> [Problem description] If a line of the data below holds the word "asarray", list it.
BEGIN Dataset content
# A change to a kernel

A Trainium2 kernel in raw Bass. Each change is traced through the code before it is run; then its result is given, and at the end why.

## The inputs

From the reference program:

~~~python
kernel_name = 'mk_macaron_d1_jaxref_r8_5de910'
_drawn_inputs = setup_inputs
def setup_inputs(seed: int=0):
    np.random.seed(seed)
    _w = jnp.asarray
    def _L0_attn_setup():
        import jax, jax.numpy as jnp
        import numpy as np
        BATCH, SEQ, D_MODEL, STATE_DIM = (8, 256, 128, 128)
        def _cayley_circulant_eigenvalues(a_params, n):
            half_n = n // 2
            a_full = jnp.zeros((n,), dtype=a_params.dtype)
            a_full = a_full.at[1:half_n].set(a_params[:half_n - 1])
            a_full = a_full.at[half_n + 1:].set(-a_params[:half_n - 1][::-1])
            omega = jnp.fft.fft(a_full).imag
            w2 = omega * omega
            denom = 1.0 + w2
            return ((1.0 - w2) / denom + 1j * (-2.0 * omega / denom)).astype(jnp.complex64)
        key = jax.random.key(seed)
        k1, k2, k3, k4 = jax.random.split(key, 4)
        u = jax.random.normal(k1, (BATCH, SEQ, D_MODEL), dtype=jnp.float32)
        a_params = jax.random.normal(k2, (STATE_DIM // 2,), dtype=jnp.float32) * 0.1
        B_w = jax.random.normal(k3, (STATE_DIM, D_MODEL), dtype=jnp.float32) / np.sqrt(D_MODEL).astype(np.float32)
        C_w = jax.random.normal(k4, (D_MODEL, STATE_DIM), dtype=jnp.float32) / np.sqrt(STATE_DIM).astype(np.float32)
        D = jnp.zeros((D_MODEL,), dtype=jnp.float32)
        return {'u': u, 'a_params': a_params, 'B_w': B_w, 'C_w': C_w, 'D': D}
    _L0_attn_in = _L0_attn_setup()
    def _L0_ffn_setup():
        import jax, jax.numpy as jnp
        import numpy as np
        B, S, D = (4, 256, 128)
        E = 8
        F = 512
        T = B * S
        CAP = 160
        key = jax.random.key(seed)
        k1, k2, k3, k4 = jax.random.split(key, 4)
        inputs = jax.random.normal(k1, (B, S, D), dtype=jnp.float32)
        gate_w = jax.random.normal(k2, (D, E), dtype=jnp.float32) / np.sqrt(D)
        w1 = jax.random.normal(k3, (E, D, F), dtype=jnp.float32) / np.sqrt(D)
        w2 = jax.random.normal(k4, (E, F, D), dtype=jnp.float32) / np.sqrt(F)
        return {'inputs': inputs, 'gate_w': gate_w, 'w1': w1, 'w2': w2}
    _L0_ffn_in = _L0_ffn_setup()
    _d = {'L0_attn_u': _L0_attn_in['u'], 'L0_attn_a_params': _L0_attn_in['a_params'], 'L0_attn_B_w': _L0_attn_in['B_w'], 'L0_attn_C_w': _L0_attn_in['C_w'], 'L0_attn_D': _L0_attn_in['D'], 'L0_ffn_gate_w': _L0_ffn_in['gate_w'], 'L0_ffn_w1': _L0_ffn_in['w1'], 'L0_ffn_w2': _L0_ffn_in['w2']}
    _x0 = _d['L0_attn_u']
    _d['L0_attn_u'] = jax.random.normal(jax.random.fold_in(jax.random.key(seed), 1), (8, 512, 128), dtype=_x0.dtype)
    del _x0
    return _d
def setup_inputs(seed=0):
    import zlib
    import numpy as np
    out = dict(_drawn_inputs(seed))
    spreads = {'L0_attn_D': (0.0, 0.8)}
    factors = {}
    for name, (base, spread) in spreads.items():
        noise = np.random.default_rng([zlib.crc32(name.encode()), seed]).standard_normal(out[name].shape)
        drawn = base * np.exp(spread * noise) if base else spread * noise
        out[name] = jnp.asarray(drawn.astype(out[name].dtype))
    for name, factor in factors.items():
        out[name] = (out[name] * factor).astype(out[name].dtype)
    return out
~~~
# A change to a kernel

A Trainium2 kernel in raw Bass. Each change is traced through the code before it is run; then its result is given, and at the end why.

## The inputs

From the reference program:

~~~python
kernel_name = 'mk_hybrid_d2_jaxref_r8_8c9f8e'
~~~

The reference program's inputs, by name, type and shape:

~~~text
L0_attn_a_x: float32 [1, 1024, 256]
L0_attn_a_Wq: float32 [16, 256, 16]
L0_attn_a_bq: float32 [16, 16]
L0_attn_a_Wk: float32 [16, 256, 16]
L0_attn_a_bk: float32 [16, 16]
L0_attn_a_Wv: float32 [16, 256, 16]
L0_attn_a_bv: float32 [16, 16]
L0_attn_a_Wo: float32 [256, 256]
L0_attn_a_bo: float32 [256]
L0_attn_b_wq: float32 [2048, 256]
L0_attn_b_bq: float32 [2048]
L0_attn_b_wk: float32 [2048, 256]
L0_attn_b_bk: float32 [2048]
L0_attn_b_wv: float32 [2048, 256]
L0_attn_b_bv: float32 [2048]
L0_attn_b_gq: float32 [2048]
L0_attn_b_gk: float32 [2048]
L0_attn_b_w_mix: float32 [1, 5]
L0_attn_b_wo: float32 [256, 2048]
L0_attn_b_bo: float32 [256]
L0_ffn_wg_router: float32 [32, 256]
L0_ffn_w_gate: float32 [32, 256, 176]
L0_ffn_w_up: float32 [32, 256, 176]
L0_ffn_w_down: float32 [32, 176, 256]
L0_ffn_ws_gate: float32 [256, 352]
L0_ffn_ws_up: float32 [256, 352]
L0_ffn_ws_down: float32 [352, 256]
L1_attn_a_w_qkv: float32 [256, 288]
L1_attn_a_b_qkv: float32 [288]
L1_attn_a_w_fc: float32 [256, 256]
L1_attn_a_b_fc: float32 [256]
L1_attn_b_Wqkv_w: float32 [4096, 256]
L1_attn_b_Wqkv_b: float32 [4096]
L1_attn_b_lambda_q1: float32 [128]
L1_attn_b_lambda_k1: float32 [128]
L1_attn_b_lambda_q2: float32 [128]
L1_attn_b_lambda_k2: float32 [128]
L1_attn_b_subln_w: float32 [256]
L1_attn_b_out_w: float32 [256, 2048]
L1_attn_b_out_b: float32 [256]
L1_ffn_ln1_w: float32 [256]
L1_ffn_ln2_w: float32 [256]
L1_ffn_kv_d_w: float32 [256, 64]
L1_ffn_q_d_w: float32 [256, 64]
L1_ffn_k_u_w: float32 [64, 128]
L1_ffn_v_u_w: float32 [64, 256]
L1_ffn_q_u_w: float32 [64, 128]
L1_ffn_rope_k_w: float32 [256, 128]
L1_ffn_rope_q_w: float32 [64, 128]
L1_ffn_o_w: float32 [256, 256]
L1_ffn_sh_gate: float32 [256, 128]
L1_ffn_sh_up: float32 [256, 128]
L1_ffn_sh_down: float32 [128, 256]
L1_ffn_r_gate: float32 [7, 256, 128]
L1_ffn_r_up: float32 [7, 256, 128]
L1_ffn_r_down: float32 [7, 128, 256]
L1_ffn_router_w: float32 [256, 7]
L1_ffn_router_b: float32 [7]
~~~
END Dataset content
> [Output for this task]
    _w = jnp.asarray
        out[name] = jnp.asarray(drawn.astype(out[name].dtype))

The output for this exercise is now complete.